Я снова заулыбалась, хотя голова, действительно, болела. Но это не страшно. Ведь исчезла одна серьёзная проблема. Родные восприняли моё появление спокойно. Я немного растерялась. Может Никандр сотворил двойника? С этим стоило разобраться.

Мама вязала разноцветный шарф, бабушка с интересом смотрела какую-то мыльную оперу Душевные разговоры, наивная героиня, красавец — главный герой, и телевизионные страсти — мордасти. Ничего не изменилось. Бабуля любила истории, в которых много любви.

Я отпустила Барсика, втиснулась на диван между бабушкой и мамой и положила голову маме на колени, мечтая, чтобы она, погладила меня по волосам.
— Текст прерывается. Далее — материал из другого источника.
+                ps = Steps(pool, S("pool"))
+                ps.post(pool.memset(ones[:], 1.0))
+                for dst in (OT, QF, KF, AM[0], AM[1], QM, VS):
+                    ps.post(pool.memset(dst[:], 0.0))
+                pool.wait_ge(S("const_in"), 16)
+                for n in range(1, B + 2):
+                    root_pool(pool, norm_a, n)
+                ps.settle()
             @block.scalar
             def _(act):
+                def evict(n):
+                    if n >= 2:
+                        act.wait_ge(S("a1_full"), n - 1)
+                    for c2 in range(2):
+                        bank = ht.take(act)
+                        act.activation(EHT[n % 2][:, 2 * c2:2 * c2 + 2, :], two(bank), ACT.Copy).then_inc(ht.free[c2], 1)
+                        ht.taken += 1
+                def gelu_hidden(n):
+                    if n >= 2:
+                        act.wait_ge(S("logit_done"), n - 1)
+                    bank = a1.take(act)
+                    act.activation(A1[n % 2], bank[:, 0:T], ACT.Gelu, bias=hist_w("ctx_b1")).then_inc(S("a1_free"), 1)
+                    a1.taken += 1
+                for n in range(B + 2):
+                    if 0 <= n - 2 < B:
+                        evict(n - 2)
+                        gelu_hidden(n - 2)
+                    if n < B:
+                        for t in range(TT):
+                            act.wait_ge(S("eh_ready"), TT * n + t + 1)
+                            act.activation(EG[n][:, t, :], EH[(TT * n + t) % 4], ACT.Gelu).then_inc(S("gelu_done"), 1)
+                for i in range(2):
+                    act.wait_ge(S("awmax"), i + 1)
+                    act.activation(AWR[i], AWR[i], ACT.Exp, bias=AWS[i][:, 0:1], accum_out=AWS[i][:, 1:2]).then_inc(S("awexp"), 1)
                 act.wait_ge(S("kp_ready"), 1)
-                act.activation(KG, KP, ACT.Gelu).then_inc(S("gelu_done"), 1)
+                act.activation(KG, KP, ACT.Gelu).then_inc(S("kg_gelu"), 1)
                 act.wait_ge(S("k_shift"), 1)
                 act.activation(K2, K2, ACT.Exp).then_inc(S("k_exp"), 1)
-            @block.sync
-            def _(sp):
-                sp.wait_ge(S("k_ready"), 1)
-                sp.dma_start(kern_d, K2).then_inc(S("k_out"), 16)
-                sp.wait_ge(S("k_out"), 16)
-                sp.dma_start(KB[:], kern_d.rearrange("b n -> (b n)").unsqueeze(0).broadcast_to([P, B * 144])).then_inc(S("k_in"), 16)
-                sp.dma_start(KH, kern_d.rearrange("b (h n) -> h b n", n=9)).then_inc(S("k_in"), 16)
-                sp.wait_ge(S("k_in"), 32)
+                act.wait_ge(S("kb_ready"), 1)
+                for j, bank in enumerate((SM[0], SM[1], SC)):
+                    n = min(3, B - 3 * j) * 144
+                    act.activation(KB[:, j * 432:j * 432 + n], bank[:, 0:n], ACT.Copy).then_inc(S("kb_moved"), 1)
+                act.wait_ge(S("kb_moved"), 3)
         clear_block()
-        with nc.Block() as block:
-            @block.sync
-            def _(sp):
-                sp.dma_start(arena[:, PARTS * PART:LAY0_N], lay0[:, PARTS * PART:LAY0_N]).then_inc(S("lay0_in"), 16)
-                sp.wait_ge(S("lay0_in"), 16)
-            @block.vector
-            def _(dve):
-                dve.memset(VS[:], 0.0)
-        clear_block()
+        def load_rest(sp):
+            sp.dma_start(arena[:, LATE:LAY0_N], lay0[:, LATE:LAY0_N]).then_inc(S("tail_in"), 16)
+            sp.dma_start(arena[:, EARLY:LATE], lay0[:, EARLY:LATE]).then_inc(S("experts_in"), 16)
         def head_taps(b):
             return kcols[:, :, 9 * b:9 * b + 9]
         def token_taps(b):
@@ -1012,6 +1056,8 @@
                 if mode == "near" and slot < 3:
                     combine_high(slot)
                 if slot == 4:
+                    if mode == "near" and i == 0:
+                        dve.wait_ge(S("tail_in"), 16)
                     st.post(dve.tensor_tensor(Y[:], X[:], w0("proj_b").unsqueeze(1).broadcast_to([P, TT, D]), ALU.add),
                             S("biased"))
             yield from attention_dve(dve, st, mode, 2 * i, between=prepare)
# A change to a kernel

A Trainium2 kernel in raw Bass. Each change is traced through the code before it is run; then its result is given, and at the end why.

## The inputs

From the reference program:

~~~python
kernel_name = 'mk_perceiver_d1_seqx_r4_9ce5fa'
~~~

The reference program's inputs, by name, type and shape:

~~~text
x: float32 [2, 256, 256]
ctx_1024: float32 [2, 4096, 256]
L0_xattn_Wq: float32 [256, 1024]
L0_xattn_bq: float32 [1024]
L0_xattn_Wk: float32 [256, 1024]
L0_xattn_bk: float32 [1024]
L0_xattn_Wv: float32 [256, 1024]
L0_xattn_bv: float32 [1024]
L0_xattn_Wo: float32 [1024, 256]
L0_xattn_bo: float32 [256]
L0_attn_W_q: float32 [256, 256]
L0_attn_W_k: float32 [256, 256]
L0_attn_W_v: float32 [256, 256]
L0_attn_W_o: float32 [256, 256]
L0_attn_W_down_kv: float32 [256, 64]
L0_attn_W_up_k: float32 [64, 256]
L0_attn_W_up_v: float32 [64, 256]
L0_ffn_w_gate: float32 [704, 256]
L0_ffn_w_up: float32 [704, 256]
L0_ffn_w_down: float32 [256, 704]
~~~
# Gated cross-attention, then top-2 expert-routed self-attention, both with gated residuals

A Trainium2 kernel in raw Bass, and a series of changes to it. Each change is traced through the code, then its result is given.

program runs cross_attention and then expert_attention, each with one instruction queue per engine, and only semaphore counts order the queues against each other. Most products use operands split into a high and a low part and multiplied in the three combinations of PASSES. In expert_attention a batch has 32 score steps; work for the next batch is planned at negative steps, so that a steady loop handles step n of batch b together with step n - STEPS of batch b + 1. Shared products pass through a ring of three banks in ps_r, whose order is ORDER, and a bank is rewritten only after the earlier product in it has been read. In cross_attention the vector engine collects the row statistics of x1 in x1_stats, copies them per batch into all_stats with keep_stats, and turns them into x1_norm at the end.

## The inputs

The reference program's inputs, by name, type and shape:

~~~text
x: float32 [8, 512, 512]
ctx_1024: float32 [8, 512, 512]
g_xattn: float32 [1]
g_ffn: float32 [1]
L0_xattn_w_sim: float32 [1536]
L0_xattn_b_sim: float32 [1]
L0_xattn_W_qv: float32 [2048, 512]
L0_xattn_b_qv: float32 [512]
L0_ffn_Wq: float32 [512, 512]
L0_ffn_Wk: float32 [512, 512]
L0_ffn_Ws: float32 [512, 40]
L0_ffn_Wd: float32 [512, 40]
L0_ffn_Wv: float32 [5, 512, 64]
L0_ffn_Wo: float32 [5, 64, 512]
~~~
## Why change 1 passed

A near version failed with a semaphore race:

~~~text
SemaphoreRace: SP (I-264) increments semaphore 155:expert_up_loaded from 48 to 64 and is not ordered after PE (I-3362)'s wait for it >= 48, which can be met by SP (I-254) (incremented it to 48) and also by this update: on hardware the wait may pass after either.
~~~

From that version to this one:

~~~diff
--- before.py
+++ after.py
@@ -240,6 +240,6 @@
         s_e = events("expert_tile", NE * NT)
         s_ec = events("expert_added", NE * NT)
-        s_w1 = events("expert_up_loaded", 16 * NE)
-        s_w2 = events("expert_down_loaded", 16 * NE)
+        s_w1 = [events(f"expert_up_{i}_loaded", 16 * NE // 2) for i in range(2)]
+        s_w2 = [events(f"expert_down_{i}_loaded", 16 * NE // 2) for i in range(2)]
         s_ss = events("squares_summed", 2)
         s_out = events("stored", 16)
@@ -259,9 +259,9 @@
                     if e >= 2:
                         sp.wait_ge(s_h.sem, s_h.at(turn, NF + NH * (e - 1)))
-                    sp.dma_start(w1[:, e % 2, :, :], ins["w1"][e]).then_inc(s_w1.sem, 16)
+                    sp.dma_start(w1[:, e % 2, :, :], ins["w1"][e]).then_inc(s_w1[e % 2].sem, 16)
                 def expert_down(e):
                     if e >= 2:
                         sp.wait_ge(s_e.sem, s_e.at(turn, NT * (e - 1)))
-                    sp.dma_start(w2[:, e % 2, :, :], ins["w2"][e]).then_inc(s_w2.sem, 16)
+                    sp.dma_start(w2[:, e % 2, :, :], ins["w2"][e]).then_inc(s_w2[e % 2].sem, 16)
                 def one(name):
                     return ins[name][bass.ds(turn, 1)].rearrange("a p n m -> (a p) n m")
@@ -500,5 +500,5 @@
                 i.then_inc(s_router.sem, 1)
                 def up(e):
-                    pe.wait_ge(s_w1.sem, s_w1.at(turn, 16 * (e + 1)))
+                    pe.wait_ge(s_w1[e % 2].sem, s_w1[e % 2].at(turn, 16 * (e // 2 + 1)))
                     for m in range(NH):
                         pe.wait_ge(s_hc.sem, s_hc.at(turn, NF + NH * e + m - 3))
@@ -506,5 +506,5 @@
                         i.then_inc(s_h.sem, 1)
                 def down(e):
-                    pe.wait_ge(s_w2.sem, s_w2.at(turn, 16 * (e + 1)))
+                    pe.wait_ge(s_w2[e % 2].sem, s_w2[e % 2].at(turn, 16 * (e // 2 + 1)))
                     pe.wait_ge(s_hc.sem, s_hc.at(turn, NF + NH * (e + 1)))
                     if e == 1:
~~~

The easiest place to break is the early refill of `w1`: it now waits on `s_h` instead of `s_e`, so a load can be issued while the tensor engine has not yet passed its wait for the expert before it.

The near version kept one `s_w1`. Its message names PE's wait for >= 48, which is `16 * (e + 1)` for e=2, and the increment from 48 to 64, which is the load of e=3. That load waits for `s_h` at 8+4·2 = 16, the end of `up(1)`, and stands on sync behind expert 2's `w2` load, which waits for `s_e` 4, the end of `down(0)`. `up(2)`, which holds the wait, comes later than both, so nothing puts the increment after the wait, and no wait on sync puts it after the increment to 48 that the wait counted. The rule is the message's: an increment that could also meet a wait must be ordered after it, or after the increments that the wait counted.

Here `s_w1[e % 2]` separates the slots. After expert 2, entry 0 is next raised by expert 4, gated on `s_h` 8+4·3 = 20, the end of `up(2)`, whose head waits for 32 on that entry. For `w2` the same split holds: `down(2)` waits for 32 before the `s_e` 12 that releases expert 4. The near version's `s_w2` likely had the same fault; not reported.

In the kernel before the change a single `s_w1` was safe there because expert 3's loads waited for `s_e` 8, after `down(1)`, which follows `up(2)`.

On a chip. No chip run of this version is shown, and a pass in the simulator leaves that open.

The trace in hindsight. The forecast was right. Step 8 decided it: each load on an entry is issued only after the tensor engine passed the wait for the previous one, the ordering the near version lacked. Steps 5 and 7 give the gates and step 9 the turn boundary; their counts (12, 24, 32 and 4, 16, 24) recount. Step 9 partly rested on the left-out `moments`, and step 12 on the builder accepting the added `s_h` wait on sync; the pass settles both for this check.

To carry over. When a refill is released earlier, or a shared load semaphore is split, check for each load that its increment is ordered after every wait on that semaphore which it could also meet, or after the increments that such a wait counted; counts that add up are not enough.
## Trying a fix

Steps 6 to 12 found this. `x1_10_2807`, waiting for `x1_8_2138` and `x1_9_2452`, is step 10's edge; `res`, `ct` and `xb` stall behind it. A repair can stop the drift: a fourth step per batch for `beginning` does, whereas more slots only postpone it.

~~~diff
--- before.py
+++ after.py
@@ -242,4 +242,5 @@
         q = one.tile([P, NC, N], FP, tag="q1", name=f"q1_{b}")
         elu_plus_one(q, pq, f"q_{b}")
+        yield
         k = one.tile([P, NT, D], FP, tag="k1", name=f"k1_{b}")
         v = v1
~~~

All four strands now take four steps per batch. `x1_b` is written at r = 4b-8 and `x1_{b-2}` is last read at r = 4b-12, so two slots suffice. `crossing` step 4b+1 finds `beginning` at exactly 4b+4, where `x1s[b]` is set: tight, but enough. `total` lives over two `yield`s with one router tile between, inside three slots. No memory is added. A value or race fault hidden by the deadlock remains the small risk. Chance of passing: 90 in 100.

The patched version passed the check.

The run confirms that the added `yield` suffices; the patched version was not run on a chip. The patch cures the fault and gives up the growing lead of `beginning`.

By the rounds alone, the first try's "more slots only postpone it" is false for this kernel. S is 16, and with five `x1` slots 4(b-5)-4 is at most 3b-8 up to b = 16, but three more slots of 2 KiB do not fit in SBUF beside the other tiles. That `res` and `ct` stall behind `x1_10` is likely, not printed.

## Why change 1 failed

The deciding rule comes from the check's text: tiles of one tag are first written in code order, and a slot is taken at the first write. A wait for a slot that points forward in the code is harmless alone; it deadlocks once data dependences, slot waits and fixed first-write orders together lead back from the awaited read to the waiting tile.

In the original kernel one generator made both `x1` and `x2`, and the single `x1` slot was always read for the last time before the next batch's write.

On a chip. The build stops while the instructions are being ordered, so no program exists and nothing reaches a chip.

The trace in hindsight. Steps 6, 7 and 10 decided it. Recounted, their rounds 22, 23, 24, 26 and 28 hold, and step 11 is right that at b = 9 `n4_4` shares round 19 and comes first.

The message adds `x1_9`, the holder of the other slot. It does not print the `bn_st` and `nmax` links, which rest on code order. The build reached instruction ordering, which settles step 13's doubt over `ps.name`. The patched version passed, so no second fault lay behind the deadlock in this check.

Мама тут же отложила вязанье. Мамину руку — теплую и мягкую я прижала к своей щеке. От неё пахло ароматом сирени, знакомыми духами. Жаль, что я не захватила из Верховии никаких подарков. Телевизор бубнил на разные голоса.

— Что-то случилось? — мамин обеспокоенный голос заставил выпустить её руку, которую мгновением раньше я легонько поцеловала. Боже, как я соскучилась!
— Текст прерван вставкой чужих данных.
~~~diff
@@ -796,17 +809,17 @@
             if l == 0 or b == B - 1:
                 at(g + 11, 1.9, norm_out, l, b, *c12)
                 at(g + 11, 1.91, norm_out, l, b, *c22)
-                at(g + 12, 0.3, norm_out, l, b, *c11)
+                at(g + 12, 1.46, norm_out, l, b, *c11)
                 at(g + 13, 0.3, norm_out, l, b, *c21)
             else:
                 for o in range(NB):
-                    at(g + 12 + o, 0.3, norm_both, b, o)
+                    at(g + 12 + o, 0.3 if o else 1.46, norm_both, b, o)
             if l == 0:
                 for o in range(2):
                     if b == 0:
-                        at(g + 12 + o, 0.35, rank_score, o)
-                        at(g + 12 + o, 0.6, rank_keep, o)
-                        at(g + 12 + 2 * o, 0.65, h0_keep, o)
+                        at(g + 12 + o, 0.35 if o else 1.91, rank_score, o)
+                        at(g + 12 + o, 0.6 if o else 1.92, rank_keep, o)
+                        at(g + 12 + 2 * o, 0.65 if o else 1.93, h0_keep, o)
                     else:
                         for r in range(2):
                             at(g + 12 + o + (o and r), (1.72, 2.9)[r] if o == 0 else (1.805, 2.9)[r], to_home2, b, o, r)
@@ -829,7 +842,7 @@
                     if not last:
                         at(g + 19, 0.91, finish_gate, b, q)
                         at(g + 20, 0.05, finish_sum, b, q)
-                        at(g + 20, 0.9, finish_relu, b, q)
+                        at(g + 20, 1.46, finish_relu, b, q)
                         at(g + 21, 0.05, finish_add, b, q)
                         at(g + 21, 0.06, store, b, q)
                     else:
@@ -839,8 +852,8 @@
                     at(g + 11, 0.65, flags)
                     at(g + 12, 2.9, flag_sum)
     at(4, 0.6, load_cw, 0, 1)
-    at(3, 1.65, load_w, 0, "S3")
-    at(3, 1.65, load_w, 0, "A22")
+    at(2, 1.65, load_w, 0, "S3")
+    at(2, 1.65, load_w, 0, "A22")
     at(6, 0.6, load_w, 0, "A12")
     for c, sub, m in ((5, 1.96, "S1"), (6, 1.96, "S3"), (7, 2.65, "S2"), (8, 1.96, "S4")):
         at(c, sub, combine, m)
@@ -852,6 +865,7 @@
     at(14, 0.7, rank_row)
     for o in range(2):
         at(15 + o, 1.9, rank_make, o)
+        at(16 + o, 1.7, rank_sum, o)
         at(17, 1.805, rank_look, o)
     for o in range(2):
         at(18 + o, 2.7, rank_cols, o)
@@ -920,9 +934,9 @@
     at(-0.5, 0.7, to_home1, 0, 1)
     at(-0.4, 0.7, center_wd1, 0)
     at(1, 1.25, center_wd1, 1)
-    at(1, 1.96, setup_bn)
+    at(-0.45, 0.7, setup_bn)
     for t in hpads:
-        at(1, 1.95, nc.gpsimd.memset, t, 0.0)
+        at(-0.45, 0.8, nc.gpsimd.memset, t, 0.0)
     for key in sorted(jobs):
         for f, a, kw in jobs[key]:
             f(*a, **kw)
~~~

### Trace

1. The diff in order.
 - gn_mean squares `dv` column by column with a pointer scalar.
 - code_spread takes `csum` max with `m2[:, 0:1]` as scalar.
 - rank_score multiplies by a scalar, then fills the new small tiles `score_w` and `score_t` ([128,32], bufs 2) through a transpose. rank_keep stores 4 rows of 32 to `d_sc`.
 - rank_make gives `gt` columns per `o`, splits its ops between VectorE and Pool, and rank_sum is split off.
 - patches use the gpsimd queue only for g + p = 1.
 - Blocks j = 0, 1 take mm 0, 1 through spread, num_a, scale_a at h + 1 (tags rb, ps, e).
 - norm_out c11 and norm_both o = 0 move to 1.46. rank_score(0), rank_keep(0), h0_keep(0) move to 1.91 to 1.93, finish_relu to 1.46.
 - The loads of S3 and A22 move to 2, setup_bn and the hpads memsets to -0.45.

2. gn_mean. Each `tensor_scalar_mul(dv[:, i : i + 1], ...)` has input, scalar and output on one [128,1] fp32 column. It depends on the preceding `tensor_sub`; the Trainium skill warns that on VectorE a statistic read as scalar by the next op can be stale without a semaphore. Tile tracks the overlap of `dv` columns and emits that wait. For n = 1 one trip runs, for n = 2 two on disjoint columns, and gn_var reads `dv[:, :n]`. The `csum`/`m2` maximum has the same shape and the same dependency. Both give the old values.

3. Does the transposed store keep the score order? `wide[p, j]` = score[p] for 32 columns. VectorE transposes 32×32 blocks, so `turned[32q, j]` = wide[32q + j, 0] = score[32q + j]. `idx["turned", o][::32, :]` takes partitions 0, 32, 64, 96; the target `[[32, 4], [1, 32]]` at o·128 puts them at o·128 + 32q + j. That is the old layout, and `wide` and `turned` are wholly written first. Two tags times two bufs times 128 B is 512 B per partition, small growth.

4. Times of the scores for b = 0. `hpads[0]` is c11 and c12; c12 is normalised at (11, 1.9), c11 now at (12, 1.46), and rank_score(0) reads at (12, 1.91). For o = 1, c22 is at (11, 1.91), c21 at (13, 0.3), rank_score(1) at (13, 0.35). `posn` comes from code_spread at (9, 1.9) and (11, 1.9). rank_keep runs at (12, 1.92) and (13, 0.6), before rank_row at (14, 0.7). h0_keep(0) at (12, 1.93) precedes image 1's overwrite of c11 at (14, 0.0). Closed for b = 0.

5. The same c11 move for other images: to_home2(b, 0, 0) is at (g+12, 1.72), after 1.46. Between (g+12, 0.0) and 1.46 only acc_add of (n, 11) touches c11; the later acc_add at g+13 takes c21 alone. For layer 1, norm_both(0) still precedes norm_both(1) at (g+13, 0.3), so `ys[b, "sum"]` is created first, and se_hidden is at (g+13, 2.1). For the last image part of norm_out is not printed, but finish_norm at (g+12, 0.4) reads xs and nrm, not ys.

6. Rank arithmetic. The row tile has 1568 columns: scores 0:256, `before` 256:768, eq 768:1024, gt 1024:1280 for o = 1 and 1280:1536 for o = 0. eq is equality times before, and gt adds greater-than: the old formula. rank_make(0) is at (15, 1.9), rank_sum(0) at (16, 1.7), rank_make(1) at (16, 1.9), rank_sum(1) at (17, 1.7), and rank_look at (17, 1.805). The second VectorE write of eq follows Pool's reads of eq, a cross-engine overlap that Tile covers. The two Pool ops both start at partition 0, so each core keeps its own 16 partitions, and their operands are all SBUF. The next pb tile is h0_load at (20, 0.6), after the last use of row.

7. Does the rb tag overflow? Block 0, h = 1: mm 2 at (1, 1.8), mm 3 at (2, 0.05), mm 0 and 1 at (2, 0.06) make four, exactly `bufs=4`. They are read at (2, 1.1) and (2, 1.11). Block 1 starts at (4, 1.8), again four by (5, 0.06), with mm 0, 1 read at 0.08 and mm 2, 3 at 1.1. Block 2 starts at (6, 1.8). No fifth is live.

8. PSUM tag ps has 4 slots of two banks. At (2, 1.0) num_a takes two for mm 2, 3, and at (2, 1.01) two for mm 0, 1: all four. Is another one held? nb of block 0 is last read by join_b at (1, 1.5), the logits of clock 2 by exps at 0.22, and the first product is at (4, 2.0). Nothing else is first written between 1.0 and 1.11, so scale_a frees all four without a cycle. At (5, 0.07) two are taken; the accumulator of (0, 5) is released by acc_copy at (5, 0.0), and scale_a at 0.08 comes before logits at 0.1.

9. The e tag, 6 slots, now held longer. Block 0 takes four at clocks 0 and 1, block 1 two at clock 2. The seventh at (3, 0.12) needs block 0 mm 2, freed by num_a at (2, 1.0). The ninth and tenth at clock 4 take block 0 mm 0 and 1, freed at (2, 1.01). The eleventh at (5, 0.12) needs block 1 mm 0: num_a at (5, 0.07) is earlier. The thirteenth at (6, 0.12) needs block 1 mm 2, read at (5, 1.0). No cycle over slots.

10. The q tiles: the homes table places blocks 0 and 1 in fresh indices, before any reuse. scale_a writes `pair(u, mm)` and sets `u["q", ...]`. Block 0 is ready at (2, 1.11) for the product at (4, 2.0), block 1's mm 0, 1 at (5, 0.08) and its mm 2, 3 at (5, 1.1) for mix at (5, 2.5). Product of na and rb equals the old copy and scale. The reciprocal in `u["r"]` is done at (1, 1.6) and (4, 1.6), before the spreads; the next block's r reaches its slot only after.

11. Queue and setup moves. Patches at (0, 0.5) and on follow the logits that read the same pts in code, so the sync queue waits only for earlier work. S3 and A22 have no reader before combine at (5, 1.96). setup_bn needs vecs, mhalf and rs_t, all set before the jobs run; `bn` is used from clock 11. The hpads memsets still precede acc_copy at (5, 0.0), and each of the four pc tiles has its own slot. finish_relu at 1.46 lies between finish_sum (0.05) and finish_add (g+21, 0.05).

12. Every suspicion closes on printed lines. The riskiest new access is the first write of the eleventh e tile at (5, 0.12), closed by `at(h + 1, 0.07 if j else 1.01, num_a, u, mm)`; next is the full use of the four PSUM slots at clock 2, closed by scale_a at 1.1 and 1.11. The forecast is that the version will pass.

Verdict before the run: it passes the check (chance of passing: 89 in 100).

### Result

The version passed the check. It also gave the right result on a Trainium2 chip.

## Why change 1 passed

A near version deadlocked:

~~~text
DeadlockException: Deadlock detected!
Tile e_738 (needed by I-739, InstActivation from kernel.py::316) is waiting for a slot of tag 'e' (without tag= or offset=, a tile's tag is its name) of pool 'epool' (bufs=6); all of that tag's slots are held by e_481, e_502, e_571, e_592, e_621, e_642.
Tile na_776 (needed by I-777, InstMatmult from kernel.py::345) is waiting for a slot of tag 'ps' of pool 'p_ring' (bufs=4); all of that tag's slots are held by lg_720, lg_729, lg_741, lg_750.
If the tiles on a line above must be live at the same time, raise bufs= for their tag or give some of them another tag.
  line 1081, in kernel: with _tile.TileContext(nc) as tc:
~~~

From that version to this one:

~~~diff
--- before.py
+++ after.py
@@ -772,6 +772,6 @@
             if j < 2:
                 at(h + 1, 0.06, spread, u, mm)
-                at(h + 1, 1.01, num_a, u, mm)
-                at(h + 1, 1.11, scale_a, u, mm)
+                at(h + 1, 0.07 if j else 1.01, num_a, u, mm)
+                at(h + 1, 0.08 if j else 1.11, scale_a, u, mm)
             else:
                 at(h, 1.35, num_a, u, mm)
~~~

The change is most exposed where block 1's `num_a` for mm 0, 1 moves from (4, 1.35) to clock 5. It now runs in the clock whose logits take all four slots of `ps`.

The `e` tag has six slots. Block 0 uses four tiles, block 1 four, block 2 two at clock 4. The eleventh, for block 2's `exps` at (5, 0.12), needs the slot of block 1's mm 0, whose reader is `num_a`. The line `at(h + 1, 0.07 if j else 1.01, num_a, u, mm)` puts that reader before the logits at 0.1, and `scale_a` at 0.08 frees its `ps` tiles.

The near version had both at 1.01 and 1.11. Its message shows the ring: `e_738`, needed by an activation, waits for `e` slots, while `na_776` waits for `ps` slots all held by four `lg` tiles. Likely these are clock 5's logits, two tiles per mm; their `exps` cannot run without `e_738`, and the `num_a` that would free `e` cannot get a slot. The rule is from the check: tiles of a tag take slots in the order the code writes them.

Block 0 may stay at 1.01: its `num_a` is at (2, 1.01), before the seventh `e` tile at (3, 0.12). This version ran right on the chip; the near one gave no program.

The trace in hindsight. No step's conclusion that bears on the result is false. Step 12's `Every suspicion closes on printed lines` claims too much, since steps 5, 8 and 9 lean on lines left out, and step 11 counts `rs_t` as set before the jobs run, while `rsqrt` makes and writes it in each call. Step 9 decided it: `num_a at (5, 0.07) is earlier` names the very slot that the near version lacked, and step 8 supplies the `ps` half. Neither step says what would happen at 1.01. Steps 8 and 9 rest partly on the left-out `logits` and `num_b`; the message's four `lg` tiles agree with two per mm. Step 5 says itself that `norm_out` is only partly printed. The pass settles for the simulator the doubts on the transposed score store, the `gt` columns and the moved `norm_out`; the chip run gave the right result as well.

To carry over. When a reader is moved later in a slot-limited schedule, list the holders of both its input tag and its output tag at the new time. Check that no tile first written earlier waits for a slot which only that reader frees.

— Не доспала, вот и голова разболелась, — прерывисто вздохнула, снизу вверх посмотрев на маму. Так хорошо рядом с ней. Не стоит пугать её. Я села, подтянув ноги под себя.

Смотреть телевизор, от которого отвыкла, было неинтересно. Мой взгляд скользил по ковру на полу, старенькой мебельной стенке, хрусталю за стеклянными дверцами. Я знакомилась, приноравливалась, притиралась к своему дому, который успел стать чужим. Времени прошло чуть, а изменения казались необратимыми. Я смотрела на всё с грустью, понимая, что отныне мне будет тесно и неспокойно в этих стенах. Бабушка рассказывала, когда она уехала из деревни, а после навещала родных, умудрялась со всеми перессориться, так её раздражал семейный уклад, деревенские повадки и разговоры.